Dependent Personality Disorder
Feelings of helplessness, submissiveness, dependence, reassurance-seeking; difficulty making independent decisions; avoidance of adult activities and tolerance of abuse and maltreatment.
Healthy Narcissism
Maintaining a positive, balanced view of oneself, seeking validation without harm to others, and being motivated to grow and succeed.
Grandiose Narcissism
Conceited and domineering attitudes and behaviors, repressing negative aspects of self, distorting disconfirming external information, and engaging in fantasies of unlimited power.
Vulnerable Narcissism
Fragile/hypersensitive, characterized by an inability to consistently maintain a grandiose sense of self, prone to narcissistic injury, and emotional states of shame, anxiety, and depression.
Borderline Personality Disorder (BPD)
Characterized by instability in emotion, cognition, behavior, sense of self, and interpersonal relationships; profound fears of abandonment.
“Good enough mothering”
Parental response to the child’s inner experiences are met with appropriate or erratic responses from parents and caregivers
Executive Neurocognition
Refers to a set of high-level cognitive processes that allow individuals to control and regulate their thoughts, behaviors, and emotions, especially when faced with conflict (e.g. interference control, cognitive inhibition).
Obsessive-Compulsive Personality Disorder (OCPD)
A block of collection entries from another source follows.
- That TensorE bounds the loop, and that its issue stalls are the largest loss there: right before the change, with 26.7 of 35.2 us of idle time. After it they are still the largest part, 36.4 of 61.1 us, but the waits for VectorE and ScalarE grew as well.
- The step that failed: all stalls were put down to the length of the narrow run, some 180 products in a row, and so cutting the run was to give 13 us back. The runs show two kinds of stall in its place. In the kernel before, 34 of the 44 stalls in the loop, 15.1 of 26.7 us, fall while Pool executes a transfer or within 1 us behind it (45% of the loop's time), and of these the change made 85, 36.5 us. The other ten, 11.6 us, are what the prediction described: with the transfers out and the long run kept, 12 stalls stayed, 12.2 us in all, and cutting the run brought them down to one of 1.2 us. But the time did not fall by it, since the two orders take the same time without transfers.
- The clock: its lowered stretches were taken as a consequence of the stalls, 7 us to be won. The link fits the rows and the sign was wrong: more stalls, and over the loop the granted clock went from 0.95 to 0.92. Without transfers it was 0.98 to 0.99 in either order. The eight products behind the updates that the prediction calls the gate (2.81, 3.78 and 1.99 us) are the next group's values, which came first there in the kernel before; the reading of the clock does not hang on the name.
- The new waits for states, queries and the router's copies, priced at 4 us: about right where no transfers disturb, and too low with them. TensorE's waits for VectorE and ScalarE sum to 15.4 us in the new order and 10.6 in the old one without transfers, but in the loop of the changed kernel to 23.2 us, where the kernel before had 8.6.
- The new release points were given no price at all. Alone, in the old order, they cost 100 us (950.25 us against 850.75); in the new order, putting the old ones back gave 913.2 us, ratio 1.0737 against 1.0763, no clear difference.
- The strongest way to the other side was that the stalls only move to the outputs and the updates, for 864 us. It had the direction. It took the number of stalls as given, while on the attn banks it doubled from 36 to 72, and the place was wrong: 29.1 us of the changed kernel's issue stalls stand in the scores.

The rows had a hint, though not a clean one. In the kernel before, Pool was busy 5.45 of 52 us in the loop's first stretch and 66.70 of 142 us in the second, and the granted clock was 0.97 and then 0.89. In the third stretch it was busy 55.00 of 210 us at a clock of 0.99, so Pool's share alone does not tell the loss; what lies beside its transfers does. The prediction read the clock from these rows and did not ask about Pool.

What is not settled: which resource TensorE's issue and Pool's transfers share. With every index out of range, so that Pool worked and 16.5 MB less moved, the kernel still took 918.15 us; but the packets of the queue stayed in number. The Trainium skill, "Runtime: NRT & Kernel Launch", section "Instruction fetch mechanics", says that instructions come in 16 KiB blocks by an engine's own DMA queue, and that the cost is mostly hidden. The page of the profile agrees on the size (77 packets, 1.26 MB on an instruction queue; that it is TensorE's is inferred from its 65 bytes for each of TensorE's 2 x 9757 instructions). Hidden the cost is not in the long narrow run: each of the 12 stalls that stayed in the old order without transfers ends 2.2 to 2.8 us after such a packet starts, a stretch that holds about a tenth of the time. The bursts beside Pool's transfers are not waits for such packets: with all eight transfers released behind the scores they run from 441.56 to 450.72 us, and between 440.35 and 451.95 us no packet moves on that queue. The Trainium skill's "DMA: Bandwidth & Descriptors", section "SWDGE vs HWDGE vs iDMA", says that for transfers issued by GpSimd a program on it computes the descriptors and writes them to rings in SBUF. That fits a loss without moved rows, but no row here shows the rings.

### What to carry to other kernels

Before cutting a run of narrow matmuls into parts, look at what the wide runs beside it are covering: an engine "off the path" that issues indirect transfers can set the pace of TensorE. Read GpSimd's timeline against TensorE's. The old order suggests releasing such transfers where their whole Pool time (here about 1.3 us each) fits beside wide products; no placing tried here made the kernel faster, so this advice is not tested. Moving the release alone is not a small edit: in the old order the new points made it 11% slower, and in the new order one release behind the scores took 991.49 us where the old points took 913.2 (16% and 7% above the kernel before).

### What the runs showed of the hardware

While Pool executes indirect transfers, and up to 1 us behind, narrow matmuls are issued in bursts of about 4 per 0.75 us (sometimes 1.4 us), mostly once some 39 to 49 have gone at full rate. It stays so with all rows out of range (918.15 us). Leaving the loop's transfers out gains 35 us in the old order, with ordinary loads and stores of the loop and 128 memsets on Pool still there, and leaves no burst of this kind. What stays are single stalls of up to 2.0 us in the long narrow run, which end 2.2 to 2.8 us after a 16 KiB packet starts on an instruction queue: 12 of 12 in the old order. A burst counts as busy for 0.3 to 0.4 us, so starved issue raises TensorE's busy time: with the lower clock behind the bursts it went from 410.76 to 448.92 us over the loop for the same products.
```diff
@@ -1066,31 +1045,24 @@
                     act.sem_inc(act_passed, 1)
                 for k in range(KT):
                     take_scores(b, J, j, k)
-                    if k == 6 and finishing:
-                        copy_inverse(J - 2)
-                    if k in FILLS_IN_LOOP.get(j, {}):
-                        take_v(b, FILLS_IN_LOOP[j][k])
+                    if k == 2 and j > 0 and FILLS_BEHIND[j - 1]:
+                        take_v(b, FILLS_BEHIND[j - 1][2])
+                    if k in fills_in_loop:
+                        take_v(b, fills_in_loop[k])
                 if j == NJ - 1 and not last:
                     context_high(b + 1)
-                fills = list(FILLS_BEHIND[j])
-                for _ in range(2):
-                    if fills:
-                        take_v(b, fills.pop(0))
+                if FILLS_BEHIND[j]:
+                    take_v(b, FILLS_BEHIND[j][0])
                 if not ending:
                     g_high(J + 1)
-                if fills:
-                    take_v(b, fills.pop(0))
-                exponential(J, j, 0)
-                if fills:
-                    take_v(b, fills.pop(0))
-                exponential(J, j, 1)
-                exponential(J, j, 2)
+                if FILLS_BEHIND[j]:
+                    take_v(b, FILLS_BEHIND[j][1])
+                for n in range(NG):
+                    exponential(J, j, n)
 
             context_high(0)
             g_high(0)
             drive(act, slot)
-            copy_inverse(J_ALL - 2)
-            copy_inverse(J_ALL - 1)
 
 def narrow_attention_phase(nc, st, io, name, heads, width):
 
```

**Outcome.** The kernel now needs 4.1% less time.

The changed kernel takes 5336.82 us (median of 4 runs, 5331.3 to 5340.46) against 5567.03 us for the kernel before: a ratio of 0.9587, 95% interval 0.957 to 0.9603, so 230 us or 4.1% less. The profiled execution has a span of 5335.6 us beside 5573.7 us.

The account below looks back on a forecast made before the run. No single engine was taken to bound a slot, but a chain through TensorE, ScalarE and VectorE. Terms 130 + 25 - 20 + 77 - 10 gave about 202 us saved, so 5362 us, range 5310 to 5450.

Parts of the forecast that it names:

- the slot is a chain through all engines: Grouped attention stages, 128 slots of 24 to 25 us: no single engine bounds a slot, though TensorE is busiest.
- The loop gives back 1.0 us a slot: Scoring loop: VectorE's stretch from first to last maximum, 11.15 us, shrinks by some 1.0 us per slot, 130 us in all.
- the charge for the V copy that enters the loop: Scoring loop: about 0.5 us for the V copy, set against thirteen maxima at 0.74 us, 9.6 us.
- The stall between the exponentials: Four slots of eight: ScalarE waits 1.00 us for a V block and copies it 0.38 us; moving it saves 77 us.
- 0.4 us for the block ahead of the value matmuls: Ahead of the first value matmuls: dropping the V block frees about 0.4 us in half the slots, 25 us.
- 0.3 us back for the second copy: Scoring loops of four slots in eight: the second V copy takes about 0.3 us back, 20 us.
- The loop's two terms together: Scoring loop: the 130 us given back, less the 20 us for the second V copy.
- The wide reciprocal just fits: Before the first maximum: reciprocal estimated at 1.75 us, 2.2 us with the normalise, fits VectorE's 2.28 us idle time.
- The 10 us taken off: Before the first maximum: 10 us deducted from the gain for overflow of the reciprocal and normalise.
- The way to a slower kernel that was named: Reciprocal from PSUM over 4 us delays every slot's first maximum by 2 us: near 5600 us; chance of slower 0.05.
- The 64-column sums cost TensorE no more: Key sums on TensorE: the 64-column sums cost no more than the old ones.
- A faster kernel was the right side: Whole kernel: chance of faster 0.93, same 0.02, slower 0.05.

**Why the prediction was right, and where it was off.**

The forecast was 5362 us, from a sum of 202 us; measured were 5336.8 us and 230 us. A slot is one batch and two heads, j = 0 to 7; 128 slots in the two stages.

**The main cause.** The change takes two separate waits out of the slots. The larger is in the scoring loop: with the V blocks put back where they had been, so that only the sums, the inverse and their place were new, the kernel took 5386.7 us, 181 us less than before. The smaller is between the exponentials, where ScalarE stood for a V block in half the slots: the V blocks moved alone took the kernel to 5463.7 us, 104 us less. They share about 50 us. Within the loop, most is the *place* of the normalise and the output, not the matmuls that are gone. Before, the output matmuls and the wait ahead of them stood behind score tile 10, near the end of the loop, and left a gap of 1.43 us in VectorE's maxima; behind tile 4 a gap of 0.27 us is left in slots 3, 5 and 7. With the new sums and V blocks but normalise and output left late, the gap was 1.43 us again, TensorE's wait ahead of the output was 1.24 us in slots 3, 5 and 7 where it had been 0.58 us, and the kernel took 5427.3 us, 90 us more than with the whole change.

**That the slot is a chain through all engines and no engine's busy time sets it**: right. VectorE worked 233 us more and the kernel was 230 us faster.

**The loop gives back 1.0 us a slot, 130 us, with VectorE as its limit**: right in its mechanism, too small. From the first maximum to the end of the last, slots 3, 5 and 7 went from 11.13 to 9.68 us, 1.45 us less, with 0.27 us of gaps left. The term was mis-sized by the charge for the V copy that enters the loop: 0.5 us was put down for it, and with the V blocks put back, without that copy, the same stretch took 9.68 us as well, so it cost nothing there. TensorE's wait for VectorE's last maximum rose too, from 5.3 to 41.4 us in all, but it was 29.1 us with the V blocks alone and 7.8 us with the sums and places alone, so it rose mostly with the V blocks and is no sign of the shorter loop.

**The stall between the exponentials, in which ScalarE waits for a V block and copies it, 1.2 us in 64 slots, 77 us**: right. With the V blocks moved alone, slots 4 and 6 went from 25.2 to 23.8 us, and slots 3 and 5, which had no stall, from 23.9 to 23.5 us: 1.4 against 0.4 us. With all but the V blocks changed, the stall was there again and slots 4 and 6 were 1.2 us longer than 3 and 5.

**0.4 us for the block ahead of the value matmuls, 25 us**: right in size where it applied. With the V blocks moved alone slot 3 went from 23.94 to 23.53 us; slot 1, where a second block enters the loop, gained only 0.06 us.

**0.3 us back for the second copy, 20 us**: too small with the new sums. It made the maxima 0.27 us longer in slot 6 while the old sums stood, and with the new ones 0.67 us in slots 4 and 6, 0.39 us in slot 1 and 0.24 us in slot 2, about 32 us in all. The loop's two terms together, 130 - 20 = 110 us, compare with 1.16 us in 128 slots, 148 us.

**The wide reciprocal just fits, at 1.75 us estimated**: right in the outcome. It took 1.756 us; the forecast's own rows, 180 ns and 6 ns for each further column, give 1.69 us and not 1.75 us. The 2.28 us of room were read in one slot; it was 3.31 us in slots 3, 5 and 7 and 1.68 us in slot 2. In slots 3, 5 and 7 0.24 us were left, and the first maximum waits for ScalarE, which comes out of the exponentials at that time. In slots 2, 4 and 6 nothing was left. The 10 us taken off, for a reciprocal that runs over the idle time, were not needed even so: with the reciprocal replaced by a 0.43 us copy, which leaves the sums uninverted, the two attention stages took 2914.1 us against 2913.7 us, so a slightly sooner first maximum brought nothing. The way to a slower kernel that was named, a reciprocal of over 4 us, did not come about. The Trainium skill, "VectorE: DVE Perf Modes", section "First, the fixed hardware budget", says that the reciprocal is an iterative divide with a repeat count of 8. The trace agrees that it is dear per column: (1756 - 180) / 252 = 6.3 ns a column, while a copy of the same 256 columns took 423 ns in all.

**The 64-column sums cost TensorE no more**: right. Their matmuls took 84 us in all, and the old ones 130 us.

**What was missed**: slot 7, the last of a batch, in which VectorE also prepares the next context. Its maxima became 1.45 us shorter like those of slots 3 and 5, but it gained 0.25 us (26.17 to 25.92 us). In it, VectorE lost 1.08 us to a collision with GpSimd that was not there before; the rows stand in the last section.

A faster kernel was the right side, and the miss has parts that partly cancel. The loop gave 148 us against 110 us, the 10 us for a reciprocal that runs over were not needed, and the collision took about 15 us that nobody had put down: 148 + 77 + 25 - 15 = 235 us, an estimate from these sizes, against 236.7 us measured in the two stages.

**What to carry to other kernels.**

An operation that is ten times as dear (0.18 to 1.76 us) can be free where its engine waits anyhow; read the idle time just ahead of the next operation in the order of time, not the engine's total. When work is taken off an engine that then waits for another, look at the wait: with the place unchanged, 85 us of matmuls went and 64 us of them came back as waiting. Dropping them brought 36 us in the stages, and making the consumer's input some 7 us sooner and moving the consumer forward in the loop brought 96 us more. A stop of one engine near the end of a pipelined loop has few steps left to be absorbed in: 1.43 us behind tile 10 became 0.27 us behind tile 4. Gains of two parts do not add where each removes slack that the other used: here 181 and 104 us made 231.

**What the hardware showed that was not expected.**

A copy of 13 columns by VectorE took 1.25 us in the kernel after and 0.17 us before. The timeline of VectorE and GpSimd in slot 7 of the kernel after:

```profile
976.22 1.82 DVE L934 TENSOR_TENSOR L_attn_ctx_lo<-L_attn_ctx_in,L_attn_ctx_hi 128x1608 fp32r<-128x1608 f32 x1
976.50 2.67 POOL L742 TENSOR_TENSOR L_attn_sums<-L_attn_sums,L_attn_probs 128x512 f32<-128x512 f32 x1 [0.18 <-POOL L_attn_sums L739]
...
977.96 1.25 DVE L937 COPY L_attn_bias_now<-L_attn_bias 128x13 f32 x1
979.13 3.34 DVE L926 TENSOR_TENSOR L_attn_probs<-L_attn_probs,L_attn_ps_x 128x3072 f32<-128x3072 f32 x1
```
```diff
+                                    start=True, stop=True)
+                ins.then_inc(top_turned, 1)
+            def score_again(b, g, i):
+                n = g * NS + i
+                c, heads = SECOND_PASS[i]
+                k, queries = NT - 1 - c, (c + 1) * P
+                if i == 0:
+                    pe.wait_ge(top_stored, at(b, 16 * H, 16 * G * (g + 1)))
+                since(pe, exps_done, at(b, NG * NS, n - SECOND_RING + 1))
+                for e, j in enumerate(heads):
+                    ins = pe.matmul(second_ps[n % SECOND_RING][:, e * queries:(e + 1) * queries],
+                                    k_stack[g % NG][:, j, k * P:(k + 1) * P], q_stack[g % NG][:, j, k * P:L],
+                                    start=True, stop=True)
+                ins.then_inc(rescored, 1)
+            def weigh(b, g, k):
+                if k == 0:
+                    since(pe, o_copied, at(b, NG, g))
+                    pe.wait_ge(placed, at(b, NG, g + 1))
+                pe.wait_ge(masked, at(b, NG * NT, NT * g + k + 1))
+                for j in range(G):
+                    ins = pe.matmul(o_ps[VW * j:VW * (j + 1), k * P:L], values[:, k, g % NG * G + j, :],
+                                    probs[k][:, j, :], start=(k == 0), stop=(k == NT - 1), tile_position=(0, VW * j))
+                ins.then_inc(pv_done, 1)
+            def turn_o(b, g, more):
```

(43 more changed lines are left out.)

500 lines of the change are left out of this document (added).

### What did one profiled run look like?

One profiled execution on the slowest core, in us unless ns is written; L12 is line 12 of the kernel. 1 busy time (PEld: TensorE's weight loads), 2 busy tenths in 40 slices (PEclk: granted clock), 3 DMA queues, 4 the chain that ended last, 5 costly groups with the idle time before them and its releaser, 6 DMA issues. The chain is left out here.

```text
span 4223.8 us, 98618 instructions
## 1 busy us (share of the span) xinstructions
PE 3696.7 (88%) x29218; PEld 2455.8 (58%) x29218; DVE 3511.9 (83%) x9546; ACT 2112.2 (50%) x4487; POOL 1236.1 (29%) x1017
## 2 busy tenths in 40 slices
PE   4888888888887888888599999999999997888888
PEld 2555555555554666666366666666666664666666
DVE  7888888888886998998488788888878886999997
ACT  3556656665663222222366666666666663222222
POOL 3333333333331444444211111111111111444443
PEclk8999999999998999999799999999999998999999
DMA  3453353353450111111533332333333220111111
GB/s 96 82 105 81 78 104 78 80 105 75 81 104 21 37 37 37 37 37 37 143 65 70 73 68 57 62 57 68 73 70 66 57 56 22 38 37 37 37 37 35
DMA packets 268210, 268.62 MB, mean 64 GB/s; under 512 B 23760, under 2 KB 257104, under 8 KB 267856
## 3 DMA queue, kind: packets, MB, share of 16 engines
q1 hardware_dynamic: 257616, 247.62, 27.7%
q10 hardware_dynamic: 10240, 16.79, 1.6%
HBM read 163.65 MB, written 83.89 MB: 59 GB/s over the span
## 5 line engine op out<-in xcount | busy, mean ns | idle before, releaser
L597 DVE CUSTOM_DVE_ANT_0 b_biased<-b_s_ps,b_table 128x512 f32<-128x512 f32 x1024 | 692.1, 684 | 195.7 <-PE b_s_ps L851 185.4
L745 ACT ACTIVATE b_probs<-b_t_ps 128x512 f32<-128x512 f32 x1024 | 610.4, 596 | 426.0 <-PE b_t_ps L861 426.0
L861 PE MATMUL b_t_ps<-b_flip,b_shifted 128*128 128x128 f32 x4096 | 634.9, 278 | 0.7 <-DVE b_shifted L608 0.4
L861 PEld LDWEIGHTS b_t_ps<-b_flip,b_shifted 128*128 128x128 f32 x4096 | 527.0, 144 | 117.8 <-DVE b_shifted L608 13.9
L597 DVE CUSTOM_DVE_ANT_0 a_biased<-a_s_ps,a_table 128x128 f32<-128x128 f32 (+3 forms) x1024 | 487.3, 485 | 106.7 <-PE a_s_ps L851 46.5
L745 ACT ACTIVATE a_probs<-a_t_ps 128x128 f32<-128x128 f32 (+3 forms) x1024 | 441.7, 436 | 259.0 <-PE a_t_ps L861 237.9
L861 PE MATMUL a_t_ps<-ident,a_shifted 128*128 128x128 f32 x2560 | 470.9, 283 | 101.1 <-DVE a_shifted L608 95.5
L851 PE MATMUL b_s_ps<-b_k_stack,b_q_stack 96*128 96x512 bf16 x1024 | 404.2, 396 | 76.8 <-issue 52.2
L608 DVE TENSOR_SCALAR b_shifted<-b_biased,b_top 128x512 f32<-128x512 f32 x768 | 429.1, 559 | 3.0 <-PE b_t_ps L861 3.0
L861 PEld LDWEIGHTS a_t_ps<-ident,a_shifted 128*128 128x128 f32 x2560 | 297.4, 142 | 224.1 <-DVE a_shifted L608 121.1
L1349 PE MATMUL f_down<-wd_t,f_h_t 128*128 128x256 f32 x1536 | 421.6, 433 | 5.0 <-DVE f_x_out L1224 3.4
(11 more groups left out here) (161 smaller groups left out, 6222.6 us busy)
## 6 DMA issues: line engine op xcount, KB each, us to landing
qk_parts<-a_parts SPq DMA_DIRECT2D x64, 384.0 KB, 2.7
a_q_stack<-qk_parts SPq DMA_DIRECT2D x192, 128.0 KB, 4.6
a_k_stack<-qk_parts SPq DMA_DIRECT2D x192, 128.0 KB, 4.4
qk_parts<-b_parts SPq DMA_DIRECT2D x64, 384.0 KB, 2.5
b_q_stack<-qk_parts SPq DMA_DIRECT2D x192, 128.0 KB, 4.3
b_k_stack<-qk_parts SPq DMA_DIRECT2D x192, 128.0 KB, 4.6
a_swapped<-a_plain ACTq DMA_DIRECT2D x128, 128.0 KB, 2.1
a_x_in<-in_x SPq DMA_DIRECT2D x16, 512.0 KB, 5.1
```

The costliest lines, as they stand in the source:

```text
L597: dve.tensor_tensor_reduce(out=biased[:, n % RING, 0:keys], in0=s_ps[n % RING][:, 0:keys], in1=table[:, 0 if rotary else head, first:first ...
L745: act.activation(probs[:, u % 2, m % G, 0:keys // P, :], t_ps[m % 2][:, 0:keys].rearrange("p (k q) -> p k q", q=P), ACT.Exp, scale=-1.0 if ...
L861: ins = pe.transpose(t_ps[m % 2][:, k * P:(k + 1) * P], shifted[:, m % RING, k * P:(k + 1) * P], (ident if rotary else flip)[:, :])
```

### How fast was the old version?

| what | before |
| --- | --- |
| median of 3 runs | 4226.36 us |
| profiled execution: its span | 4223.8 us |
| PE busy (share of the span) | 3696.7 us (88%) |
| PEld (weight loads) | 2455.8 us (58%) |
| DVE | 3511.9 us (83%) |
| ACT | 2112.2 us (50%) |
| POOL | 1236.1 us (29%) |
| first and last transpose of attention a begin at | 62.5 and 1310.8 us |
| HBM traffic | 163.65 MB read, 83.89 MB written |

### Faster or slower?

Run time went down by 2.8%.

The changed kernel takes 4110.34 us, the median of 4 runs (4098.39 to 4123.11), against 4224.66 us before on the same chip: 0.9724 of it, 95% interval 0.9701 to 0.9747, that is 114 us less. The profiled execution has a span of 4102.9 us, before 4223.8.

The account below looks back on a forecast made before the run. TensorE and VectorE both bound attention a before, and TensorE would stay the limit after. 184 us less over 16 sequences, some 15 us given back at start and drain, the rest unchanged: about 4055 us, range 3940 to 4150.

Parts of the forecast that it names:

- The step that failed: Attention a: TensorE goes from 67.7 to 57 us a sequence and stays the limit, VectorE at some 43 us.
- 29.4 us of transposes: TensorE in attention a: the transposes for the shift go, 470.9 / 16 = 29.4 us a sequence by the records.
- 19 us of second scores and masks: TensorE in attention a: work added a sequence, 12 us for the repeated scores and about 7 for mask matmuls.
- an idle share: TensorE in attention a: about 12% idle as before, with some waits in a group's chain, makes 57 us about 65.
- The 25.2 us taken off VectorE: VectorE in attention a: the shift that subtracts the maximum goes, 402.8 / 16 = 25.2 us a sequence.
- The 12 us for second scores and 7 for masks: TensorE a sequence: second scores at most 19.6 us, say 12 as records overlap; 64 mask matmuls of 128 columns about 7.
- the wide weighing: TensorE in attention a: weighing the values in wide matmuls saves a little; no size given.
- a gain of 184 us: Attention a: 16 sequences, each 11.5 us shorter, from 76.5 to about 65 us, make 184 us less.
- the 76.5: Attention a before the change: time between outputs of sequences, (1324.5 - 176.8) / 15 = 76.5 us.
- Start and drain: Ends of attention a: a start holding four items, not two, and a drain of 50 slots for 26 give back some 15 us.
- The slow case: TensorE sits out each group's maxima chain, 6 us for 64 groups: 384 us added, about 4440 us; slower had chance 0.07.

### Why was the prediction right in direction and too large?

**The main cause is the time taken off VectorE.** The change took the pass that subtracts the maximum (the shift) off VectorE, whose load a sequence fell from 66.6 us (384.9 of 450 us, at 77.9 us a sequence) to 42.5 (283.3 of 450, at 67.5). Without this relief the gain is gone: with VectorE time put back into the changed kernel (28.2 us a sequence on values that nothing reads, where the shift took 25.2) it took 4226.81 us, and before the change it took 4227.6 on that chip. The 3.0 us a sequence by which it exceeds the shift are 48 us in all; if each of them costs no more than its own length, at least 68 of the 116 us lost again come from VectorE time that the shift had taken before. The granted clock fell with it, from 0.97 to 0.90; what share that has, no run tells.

A pervasive pattern of preoccupation with orderliness, perfectionism, and mental and interpersonal control at the expense of flexibility, openness, and efficiency.
Paraphilia
Sexual arousal to non-normative or deviant stimuli and the associated sexual behavior; represents deviations in the qualitative aspect of sexuality or direction of sexual feelings.
Pedophilia
Adults for whom prepubescent children are the focus of erotic attraction and interest.
Exhibitionism
Recurrent urge for exposure of the genitals to strangers or unsuspecting persons; arousal response to shock, fear, or embarrassment of victims.
Voyeurism
Involves the observation of an unsuspecting person or persons who are nude, disrobing, or engaging in a sexual act.
BAS (Behavioral Activation System)
Responds to cues of reward or non-punishment; drives approach behavior, associated with impulsivity and reward sensitivity.
BIS (Behavioral Inhibition System)
Responds to cues of punishment, frustration, or novelty; inhibits behavior, especially in situations of goal conflict; associated with anxiety, caution, and risk avoidance.